July 25th, 2017 10:00

TheBlueWiz wrote:

Yea, I use this for minor game play; Fallout series, Steel Division, LOTHRO

and older RPG Games; no first person shooters. But it's biggest use is for

3d modeling, slicing and control of my 3D printer. My daughter also uses it

to convert public domain movies to run on the local theater's equipment for

special events. That one really taxes the system as it can take up to 24

hours to convert a single movie. My everyday unit is supposed to be a

Lanovo E560 laptop that has been in the shop more than at home.

 

Again thank you for your help. OH, how much thermal paste should I apply to

the water cooler after putting in the new motherboard and installing the

CPU.

Randy

The proper amount   of a good quality type (like any heat-sink or liquid-cooler install). See YouTube or Google.
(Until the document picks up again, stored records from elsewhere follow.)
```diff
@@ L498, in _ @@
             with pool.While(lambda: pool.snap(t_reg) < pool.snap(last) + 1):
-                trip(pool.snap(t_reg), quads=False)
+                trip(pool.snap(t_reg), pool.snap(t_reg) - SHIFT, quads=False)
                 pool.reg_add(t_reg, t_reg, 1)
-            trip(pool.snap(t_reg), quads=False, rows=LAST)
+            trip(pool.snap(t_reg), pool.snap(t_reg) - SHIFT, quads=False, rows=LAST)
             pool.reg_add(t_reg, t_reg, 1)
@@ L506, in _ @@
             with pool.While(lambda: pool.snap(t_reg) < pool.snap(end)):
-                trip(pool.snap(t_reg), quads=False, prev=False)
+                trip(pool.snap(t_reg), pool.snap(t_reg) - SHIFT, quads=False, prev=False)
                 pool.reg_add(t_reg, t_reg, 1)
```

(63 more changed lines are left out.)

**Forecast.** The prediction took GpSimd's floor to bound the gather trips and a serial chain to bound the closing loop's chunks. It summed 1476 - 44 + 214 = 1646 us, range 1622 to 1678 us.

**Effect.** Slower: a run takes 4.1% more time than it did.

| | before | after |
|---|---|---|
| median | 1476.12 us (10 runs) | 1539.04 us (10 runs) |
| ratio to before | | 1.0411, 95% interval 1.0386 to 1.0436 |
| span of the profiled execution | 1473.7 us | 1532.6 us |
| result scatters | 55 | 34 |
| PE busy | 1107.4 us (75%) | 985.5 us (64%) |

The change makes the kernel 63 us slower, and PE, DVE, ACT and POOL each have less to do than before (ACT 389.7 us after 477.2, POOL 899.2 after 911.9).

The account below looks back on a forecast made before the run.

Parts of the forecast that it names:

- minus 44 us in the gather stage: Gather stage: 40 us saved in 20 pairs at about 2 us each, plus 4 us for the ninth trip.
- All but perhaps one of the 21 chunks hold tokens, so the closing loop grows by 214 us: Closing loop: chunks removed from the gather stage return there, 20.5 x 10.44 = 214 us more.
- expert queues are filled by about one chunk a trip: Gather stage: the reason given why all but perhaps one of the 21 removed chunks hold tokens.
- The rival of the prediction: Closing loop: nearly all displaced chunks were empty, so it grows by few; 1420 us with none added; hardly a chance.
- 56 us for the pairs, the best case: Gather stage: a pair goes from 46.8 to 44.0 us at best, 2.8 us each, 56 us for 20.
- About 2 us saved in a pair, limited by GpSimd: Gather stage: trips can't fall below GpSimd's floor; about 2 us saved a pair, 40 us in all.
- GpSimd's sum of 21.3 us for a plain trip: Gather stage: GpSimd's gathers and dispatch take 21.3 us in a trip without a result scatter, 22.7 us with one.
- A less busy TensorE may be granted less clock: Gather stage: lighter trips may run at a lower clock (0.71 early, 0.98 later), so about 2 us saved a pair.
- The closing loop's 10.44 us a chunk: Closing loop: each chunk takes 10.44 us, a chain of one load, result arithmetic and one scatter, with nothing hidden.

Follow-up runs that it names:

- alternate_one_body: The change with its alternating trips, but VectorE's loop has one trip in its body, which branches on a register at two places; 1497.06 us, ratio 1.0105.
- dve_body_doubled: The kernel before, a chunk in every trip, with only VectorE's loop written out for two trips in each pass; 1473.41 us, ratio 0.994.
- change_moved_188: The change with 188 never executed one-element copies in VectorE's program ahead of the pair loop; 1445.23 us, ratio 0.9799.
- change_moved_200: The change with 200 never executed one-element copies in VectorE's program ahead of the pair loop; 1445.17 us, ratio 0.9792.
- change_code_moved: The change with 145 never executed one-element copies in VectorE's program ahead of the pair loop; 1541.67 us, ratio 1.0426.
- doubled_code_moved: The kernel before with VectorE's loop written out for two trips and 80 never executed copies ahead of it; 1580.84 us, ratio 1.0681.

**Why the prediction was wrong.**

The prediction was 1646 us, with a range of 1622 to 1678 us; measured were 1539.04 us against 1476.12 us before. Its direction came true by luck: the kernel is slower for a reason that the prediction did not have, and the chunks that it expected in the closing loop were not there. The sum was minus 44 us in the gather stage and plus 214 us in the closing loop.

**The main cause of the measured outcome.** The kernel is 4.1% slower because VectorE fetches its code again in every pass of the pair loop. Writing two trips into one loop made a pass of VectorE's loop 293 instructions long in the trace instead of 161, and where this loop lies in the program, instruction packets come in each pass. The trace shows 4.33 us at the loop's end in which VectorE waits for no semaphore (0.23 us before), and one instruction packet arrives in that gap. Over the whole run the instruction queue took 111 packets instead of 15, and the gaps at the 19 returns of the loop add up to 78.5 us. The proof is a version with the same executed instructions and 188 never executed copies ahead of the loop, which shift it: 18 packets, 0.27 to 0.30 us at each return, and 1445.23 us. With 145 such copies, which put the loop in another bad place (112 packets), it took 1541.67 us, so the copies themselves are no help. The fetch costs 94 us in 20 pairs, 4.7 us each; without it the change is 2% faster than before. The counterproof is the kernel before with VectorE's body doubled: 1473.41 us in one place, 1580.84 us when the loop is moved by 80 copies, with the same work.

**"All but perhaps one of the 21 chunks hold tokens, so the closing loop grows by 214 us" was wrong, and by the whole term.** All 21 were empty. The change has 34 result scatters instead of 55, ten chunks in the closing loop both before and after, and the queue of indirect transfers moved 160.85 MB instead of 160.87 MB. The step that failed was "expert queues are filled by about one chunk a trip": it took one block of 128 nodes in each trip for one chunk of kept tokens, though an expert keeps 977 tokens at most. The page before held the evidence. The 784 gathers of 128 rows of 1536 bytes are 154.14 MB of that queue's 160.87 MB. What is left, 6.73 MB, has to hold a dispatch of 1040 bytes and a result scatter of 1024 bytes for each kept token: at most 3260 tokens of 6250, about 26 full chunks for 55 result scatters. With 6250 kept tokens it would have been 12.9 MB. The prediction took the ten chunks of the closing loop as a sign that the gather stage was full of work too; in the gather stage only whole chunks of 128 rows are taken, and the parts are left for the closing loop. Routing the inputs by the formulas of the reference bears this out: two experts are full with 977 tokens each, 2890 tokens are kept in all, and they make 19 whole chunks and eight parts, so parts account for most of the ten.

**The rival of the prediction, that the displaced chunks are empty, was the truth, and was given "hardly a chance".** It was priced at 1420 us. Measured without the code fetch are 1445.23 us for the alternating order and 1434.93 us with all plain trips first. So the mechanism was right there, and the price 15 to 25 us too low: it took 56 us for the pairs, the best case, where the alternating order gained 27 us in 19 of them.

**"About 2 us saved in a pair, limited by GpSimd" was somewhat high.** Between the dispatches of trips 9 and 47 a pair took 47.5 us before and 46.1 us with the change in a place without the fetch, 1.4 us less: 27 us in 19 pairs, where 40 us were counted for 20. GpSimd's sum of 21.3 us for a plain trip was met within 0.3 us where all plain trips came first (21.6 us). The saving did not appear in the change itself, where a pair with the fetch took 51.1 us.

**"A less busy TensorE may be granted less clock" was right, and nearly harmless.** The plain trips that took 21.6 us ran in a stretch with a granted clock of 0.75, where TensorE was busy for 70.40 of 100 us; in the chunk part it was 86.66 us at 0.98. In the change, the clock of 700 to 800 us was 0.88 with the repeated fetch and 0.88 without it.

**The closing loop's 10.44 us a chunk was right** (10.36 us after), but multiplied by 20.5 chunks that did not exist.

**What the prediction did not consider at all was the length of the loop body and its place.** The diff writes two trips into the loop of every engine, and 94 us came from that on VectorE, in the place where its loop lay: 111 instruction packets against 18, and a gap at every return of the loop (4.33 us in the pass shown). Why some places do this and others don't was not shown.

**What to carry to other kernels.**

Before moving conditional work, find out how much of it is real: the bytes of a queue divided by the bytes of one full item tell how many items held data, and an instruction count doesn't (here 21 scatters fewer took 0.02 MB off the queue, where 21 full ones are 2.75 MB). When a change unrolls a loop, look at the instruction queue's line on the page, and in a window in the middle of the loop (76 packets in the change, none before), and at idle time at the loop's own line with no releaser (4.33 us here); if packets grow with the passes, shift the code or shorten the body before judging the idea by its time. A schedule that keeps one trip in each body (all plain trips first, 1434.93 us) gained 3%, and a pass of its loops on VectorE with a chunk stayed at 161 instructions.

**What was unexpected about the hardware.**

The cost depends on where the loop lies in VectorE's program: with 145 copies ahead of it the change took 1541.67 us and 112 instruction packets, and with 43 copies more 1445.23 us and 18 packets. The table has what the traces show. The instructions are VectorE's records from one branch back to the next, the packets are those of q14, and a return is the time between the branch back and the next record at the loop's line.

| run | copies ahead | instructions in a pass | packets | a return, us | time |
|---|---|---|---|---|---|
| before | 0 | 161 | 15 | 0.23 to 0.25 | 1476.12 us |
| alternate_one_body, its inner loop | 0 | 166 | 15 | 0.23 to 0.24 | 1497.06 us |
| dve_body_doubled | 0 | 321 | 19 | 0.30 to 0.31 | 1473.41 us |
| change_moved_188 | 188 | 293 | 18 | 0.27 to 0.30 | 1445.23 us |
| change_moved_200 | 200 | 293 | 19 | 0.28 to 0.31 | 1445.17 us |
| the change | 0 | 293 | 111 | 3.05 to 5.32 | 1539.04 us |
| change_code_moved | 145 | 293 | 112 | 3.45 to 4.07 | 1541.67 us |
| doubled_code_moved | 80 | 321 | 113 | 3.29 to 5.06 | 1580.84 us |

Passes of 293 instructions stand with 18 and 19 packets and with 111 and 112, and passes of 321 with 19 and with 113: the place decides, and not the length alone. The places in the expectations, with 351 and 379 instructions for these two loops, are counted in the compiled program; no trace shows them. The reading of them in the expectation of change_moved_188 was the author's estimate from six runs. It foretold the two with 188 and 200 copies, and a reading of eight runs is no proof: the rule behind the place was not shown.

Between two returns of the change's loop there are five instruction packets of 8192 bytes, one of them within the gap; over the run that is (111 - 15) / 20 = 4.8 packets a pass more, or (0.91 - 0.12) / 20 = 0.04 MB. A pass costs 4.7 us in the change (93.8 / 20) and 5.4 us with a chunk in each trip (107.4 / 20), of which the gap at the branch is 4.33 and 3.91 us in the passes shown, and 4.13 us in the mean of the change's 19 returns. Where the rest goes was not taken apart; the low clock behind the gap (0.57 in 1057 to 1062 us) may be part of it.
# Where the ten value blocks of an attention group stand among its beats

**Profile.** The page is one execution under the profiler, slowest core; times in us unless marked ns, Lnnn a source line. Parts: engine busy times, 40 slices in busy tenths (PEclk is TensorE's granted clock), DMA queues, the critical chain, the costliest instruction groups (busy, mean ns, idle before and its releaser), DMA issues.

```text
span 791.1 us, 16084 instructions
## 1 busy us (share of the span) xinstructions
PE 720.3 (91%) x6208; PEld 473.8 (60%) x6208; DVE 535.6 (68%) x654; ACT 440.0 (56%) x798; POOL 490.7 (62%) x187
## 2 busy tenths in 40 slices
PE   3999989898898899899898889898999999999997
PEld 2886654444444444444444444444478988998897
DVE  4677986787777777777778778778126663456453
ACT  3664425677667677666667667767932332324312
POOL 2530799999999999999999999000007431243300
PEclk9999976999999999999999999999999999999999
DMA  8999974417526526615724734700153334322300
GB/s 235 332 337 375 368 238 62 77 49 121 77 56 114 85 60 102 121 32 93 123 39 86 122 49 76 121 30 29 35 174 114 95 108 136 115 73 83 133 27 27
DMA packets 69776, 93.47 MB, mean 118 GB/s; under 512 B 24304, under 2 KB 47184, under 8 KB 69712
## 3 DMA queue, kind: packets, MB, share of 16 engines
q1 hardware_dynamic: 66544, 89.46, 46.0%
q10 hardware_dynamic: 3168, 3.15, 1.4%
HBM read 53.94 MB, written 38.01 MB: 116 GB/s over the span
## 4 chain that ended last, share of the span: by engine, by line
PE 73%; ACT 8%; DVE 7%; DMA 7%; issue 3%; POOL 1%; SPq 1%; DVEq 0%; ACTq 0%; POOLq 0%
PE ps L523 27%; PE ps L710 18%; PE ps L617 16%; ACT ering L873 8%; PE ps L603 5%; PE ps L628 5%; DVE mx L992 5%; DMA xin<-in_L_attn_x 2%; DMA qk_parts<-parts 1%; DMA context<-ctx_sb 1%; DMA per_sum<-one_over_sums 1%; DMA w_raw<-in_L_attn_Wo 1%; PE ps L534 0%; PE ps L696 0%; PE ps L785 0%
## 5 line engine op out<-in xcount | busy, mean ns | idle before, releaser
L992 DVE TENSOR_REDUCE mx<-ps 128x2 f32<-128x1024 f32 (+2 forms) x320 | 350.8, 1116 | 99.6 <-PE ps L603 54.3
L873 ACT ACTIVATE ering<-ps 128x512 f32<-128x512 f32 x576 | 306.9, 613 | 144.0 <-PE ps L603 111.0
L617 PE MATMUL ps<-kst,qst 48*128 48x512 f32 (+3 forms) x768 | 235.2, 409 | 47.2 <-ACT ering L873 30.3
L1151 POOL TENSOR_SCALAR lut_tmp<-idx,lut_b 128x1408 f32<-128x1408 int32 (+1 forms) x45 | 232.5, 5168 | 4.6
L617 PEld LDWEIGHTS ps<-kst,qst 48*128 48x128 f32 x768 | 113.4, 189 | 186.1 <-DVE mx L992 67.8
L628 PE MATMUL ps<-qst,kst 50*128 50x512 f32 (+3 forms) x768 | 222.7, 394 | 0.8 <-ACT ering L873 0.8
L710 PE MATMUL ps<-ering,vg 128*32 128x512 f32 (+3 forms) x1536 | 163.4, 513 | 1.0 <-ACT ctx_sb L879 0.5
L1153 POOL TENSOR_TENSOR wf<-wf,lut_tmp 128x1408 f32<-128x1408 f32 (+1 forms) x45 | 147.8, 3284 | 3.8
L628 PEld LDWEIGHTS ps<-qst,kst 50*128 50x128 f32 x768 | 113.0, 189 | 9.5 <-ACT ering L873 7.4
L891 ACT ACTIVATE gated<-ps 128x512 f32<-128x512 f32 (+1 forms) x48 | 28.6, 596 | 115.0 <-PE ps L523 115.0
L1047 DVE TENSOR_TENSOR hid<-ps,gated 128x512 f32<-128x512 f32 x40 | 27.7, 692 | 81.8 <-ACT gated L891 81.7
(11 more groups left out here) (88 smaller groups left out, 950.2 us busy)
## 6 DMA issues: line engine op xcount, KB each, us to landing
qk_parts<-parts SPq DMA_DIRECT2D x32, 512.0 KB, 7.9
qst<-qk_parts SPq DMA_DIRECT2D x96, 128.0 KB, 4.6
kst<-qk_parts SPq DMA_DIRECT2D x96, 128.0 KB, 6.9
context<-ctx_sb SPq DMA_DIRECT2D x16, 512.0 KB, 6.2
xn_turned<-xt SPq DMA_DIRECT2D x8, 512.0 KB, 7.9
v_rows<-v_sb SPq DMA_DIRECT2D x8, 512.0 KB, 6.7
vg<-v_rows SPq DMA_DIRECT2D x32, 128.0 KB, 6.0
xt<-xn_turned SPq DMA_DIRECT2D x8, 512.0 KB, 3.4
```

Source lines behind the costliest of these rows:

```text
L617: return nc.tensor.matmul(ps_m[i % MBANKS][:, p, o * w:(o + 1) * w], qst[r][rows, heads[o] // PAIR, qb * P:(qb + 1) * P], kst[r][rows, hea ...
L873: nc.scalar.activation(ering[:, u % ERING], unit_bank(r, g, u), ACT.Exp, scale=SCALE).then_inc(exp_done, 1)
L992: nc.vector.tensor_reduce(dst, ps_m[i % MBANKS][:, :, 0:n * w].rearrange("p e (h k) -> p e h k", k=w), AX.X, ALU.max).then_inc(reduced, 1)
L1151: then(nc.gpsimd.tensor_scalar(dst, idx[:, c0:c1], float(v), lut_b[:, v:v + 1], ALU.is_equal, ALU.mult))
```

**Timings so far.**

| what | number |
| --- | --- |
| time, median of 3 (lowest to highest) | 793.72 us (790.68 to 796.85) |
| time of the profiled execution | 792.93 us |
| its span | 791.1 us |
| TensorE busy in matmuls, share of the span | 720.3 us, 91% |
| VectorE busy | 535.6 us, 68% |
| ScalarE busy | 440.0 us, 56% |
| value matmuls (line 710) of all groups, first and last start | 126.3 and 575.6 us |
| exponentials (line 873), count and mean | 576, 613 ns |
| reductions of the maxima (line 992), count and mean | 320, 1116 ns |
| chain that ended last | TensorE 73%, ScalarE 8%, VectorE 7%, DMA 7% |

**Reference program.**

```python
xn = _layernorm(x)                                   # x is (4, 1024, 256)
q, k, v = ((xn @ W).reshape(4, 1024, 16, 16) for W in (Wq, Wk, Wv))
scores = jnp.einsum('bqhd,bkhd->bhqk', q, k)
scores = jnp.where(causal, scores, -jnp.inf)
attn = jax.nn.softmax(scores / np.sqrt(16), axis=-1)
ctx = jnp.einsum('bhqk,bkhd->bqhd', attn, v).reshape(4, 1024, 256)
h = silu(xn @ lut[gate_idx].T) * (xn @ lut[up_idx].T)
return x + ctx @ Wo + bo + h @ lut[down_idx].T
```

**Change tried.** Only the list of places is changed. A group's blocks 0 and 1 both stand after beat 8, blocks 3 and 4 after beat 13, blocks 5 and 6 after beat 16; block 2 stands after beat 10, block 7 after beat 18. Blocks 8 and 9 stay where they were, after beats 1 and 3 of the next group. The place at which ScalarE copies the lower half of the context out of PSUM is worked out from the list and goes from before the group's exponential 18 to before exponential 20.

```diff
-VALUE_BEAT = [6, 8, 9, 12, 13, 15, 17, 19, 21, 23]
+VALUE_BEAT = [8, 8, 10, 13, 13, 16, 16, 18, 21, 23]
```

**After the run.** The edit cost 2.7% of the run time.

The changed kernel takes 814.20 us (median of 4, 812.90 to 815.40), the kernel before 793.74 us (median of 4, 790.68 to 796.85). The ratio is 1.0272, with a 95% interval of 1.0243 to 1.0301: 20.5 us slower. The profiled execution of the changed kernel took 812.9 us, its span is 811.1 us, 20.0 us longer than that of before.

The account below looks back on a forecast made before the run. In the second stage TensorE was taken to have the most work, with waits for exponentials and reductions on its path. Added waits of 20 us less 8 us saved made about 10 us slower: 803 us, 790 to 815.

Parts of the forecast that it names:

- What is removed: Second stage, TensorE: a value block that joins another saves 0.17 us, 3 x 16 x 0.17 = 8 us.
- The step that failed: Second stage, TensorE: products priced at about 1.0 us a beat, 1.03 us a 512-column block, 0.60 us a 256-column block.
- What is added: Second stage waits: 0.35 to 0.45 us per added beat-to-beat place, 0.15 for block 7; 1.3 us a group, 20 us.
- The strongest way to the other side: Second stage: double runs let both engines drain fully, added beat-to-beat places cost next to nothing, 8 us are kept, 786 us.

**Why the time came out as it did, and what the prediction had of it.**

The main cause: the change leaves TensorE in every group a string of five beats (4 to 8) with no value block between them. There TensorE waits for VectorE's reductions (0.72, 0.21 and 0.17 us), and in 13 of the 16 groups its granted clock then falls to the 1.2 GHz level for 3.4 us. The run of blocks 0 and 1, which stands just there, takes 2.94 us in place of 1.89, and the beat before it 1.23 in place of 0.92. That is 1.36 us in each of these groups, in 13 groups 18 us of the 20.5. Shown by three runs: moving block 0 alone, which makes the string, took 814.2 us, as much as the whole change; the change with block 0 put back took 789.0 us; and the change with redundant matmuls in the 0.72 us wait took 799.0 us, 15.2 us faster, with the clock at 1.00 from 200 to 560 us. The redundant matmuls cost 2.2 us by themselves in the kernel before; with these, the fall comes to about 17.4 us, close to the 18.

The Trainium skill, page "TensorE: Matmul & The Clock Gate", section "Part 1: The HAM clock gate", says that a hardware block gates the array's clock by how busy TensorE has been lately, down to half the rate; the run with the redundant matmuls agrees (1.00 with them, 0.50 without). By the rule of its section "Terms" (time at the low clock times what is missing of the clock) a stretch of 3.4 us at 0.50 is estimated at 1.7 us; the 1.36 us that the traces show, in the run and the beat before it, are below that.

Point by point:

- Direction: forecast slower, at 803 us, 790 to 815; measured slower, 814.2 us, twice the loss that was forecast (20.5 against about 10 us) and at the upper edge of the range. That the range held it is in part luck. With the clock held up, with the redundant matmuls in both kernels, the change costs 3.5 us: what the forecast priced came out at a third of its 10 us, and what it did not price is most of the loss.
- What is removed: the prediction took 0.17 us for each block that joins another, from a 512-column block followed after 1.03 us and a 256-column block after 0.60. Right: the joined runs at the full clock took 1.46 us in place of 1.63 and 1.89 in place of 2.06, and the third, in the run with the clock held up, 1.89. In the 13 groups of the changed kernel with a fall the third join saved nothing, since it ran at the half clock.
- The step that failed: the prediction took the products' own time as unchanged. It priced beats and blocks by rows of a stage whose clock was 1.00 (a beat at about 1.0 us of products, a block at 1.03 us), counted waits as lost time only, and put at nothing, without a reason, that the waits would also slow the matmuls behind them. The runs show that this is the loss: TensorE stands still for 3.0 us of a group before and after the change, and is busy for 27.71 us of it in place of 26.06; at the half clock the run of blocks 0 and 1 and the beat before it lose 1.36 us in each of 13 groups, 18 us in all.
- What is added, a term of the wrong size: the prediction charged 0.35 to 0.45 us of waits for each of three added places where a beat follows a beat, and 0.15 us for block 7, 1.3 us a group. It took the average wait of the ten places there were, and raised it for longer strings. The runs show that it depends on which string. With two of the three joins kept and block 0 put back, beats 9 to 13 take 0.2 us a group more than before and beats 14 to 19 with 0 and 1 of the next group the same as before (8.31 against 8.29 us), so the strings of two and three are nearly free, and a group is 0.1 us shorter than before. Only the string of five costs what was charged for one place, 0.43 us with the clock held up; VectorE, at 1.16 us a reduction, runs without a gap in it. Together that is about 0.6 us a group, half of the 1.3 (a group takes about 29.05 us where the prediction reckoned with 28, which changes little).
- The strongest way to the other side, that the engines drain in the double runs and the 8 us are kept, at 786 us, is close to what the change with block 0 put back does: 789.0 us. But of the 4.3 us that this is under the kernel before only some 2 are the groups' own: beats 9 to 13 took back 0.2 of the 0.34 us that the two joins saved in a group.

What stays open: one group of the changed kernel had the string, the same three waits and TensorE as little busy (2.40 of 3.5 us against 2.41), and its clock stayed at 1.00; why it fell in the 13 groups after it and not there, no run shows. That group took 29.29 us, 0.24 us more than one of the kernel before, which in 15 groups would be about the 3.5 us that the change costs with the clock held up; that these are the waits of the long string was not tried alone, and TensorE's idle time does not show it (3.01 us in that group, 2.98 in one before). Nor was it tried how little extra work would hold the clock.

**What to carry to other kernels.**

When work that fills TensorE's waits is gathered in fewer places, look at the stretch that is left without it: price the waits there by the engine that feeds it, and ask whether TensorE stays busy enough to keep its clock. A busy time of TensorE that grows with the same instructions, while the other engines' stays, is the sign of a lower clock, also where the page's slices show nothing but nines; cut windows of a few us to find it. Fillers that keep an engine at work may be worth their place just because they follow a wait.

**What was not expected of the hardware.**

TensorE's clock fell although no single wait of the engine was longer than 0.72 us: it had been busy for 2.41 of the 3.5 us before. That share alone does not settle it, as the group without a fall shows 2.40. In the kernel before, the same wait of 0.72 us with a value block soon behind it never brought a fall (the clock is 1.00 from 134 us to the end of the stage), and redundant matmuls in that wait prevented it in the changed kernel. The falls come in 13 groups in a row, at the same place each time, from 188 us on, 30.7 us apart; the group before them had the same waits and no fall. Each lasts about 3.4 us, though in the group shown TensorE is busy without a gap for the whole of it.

Yeah, video re-encodes will get any machine cookin since it seems to run all cores at 100%. Like me, sounds like you need a 100% perfectly stable machine.

 

My first and only Lenovo laptop, a X1-Carbon Touch (Gen-2) ... motherboard died at 2.5 years. I'll never buy another Lenovo.

 

But I suggest you "watch the money". New upper-class mainstream machines are cheap, but still really nice. Dropping in a nice video card or SSD into a 7-year old machine is one-thing, but complete rebuilds are another. I only upgraded my Aurora-R1's AMD-5870 to an Nvidia-1070 because I just bought a loaded Aurora-R6 and 27inch UltraSharp LCD. It was worth it to keep 2 nice workstations going. Sounds like you might be in the same boat, but thought I should mention it anyway.